Direct on-orbit application of ADR technology poses significant risks, generally necessitating comprehensive ground tests to address shortcomings in technical methods and validate its stability. Full physical simulation (FPS), semi-physical simulation (SPS), and digital simulation (DS) are currently the three most commonly applied ground experiment approaches. Full-sized simulators with complete physical characteristics are typically constructed in FPS, which incurs high costs. In addition, it is difficult to achieve frictionless movement along the direction of gravity in the simulation of 6-DoF spatial weightlessness motion [8,9,10]. DS, not reliant on physical hardware, conducts verification of debris removal processes only through mathematical modeling [11,12,13]. The mathematical model for the actual contact process cannot be accurately established, and it also lacks the capability to optimize and improve the real capture tool, thereby presenting certain limitations.

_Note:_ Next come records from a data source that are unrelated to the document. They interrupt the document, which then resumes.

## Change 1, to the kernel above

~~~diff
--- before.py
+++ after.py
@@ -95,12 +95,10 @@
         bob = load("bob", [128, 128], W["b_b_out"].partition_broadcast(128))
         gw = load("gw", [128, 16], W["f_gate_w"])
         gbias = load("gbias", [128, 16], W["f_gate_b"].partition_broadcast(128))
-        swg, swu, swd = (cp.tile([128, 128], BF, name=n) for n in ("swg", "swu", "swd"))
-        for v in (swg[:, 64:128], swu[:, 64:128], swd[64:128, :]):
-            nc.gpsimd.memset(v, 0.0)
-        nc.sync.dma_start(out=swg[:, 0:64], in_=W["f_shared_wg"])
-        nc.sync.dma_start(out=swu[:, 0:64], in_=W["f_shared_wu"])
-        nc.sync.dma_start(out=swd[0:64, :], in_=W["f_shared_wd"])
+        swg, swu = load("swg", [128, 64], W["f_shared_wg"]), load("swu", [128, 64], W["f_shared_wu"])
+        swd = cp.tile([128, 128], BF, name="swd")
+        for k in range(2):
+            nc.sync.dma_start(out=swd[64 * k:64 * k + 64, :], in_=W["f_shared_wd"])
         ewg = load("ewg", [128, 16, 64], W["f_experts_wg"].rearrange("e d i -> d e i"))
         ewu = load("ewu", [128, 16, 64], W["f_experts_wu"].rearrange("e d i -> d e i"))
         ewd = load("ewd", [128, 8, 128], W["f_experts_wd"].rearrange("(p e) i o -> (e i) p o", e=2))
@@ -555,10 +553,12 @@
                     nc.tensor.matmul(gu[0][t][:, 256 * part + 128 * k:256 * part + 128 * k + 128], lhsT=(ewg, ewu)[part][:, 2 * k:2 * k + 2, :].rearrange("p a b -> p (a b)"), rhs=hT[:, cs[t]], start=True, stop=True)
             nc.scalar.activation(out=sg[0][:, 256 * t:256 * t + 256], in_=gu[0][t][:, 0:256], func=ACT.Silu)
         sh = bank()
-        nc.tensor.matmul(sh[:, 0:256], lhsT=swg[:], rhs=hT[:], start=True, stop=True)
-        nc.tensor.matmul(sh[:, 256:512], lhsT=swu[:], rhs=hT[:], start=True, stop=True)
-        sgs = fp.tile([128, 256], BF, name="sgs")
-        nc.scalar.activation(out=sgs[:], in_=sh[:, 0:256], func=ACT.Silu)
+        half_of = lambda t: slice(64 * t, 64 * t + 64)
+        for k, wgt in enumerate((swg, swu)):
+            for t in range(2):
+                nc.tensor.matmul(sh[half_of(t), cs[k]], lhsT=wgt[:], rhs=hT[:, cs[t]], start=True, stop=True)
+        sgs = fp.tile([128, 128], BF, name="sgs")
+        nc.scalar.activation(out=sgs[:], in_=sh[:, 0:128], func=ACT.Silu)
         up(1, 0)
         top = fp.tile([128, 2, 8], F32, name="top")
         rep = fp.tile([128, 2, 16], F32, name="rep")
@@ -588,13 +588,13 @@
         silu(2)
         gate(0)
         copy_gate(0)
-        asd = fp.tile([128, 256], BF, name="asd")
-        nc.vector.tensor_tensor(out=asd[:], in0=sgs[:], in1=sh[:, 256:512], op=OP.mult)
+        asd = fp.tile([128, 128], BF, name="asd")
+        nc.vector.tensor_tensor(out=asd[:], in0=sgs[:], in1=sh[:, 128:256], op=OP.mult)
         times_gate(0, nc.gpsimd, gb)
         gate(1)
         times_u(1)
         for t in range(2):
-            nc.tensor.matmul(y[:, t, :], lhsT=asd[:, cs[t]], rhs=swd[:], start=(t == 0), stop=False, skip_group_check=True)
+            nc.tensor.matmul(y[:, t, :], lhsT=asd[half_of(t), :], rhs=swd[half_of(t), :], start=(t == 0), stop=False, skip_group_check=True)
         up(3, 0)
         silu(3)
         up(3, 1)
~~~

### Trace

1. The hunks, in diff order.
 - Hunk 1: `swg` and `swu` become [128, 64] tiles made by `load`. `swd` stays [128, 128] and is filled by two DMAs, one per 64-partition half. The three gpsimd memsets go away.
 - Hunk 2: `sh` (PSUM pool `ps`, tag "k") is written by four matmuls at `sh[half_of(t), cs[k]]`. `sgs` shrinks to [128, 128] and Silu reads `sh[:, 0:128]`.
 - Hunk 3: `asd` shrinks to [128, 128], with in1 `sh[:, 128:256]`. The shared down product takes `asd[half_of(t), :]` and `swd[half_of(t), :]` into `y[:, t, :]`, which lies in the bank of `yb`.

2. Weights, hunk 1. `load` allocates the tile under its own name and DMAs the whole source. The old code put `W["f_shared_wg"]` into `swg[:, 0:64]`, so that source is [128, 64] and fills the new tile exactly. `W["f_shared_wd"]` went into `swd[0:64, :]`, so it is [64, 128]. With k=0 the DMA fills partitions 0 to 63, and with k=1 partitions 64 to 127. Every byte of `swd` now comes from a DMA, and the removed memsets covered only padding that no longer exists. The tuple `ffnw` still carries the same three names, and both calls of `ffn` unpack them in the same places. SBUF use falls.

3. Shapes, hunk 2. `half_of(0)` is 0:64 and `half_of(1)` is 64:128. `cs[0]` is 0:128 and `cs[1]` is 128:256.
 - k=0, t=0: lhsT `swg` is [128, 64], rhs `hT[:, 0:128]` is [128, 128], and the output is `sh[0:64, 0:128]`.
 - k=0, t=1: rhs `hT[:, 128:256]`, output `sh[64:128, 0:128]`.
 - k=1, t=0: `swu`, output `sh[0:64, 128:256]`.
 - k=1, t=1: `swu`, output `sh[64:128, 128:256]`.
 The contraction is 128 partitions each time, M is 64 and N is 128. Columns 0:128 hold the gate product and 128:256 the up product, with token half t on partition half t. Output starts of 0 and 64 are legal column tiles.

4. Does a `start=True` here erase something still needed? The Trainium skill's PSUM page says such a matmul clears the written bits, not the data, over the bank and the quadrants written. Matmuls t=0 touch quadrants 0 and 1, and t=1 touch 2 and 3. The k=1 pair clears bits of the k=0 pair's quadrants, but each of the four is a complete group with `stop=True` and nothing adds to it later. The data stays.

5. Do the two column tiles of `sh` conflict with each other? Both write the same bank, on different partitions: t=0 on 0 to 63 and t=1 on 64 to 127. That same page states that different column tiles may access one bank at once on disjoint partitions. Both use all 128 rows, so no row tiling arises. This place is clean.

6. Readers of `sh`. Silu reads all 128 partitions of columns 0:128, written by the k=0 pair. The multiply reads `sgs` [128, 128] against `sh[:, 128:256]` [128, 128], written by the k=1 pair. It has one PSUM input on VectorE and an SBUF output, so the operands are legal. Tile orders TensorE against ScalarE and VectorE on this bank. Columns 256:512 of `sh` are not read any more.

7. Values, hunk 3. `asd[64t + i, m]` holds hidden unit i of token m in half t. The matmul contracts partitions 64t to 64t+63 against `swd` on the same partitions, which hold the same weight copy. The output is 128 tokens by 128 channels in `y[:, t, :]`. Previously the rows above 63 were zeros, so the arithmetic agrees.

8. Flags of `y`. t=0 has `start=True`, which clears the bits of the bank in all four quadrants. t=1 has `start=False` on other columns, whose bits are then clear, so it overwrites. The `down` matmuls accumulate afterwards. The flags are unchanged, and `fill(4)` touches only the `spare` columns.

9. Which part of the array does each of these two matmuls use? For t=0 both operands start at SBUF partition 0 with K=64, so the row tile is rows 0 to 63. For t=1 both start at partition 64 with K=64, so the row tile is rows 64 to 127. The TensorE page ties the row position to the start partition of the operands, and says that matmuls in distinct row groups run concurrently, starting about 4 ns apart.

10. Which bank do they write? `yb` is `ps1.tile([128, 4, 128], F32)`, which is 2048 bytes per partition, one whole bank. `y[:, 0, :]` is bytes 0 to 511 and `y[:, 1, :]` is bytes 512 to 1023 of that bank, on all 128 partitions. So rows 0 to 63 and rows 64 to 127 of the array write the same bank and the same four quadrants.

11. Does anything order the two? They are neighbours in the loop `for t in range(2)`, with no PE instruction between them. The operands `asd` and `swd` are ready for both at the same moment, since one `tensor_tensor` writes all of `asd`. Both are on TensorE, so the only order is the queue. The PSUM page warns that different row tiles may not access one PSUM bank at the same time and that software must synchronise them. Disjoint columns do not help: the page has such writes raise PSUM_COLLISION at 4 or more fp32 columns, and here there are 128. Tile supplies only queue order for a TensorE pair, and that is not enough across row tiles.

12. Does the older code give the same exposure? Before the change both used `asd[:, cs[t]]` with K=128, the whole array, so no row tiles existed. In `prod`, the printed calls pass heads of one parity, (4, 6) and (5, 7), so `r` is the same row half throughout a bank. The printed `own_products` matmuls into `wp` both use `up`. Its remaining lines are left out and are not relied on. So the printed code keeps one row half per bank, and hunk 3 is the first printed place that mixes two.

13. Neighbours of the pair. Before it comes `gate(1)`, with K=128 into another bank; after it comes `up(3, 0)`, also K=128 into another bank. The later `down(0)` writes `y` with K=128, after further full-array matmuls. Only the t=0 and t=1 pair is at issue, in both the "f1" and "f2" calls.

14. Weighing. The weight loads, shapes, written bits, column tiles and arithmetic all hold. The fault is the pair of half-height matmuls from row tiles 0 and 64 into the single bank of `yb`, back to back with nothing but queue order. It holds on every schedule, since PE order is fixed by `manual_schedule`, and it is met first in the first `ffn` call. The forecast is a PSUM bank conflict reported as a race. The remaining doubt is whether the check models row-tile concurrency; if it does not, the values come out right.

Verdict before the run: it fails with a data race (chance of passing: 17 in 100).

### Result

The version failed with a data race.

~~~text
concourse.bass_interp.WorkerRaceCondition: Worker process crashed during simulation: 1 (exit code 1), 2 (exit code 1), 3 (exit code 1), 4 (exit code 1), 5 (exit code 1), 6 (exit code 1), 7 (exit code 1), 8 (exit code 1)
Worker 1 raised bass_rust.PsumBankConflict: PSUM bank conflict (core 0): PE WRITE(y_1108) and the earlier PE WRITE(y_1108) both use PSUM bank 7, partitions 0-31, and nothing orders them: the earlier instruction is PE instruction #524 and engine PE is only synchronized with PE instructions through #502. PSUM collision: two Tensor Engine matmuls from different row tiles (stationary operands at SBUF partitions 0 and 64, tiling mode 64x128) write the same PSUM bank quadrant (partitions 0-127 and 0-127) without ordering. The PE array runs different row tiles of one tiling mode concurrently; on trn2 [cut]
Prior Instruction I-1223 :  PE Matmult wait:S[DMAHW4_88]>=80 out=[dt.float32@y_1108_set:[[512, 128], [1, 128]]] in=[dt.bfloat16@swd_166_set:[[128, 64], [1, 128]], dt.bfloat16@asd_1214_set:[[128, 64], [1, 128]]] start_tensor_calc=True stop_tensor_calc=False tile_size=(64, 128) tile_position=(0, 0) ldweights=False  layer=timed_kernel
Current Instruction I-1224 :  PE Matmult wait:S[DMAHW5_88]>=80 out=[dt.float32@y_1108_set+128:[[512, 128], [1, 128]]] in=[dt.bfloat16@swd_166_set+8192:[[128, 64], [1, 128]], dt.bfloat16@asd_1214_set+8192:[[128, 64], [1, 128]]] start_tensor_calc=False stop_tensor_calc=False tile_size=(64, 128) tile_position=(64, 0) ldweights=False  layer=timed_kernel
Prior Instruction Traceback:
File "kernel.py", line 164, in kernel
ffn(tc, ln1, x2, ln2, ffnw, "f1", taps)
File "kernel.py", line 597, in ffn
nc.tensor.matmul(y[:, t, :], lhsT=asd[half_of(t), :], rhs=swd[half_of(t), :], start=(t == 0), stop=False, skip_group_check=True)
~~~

SPS combines the advantages of FPS and DS, incorporating vital physical hardware into the test system to reduce the unnecessary costs of hardware [14,15,16,17,18]. Simultaneously, it utilizes mathematical spacecraft models with different mass and inertia characteristics, making it widely applicable in ground experiments for space mechanisms.

The ground capture SPS system for a space instable target (SIT) is a system with high real-time requirements. SITS is a critical device, and its motion performance is directly related to the accuracy of the simulation. Delays have significant effects on the stability and precision of the SPS system, leading to invalid test data or even damage to the simulator due to instability.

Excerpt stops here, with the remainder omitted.